NC WARN, a climate change group that has fought Duke Energy and other large utilities for years, installed solar panels on the roof of a Greensboro church in 2015 and let the church pay for the system by charging a cut rate for power. Duke, the North Carolina Utilities Commission and the state Court of Appeals have all said it was an illegal sale of electricity, that NC WARN was essentially trying to become its own utility.

“This is not an altruistic thing,” Duke attorney Dwight Allen told Supreme Court justices Tuesday. “It’s almost exploitive.”

The environmental group pushed the case to the state Supreme Court, where NC WARN’s attorney argued that the group isn’t selling electricity, and even if it is, it’s not selling to “the public,” a potentially important distinction in state utility law.

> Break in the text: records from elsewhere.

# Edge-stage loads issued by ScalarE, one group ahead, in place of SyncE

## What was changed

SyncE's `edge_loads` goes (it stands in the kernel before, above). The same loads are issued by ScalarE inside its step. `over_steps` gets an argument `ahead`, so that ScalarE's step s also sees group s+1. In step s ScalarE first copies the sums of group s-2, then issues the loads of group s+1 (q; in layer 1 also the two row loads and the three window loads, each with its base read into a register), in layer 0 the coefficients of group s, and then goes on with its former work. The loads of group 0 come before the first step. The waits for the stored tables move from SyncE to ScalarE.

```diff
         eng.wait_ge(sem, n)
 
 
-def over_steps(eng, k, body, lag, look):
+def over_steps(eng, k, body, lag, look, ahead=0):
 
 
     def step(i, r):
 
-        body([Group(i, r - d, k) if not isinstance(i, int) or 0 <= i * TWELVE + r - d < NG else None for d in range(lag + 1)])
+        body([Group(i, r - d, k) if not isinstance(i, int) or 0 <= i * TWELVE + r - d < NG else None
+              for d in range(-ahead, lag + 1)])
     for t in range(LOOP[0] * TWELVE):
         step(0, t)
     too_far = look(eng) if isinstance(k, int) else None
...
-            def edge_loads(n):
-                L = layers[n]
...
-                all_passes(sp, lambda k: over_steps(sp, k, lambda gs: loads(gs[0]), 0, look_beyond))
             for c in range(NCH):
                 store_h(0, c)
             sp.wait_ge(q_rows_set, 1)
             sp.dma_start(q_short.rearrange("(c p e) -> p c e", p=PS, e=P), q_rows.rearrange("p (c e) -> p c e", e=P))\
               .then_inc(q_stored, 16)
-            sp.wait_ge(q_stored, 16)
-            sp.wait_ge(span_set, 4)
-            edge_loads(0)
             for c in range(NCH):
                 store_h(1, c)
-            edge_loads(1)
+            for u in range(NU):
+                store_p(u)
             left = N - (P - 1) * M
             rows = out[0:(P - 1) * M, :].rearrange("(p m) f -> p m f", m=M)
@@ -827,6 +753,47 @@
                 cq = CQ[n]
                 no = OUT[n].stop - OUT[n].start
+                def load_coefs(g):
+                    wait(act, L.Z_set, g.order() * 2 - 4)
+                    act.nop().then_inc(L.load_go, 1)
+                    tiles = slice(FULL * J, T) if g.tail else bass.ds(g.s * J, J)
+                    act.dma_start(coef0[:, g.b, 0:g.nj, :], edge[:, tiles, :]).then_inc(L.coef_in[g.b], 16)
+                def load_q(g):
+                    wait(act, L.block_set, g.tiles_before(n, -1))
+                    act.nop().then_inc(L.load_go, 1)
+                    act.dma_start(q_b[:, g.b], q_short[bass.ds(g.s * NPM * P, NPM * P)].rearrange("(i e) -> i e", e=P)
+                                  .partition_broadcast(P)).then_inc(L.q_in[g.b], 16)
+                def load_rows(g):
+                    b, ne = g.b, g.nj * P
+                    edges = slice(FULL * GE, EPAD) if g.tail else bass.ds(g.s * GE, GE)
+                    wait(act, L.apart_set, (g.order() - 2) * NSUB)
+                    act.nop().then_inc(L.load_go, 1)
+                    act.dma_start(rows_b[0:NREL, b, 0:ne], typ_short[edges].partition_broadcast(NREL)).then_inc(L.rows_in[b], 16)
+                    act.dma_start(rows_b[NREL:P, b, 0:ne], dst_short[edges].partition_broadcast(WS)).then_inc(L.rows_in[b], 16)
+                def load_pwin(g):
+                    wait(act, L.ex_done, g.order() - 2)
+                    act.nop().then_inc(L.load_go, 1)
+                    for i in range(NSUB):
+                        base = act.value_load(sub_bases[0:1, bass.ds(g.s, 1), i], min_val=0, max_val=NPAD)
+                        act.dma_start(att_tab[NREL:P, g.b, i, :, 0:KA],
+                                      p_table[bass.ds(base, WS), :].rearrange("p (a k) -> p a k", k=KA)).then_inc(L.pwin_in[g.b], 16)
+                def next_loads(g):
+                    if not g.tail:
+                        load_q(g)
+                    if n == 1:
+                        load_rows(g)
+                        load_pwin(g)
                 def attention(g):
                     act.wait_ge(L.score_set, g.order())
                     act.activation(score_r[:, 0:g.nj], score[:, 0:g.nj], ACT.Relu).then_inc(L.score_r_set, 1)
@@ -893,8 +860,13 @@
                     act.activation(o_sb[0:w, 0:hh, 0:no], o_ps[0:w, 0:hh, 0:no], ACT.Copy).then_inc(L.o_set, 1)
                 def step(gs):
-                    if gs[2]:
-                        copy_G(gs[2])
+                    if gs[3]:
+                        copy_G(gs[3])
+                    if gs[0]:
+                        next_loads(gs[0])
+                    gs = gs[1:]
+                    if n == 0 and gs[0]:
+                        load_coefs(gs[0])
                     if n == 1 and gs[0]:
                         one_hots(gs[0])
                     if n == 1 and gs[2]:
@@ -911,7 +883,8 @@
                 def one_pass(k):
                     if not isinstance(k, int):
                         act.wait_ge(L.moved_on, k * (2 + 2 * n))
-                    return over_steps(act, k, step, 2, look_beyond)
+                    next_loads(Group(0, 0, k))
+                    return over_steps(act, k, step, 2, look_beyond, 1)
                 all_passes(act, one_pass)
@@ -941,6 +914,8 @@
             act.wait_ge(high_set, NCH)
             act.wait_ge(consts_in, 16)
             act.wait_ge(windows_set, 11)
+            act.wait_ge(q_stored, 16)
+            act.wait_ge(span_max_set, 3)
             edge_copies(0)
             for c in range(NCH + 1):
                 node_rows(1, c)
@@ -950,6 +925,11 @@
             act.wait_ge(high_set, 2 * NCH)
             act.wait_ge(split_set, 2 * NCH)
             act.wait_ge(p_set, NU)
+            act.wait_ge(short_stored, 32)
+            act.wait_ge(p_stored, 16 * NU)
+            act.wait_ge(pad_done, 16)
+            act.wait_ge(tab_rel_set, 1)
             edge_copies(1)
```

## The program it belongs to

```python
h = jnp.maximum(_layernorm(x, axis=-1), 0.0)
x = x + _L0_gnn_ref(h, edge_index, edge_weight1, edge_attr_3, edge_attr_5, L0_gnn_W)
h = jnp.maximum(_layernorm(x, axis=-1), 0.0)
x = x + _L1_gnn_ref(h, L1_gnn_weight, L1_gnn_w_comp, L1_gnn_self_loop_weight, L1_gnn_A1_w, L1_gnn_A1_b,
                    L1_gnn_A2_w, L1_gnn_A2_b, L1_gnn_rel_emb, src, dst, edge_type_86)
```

One church, attorney Matthew Quinn said, isn’t the public.

“To say it’s just one, well, what about the next one?” Justice Paul Newby responded.

Duke was joined in this case by the Utilities Commission’s Public Staff, a state entity that represents customers and is tasked with pushing back against Duke rate increases on behalf of the public. If NC WARN’s deal with Faith Community Church stands, attorney Robert Josey said, the precedent would allow others to “cherry pick” customers, signing them to solar deals and leading to rate increases for remaining traditional customers, since the utility would have the same basic costs to serve fewer customers.

It was difficult to judge the court’s direction based on questions asked Tuesday, though justices repeatedly questioned the idea that NC WARN isn’t selling power. At one point, even Quinn referred to “the sale of power” as he tried to make a broader point. Justice Sam Ervin IV interrupted him.

“I’m not sure you meant to say that,” he said.

The Court of Appeals decision was 2-1 against NC WARN, with the dissenting judge arguing that a solar deal with a single customer wasn’t enough to qualify the group as a public utility under state law.

“Even if NC WARN is selling electricity, it’s not doing it to the public,” Quinn said Tuesday.

Duke and the Public Staff both argued that a win for NC WARN would carve out an unregulated sector of the state’s electricity market.

Quinn argued that the group’s agreement with the church is just a financing vehicle, already unregulated by state utility codes.

“Fundamentally, this is a case about overregulation,” Quinn said.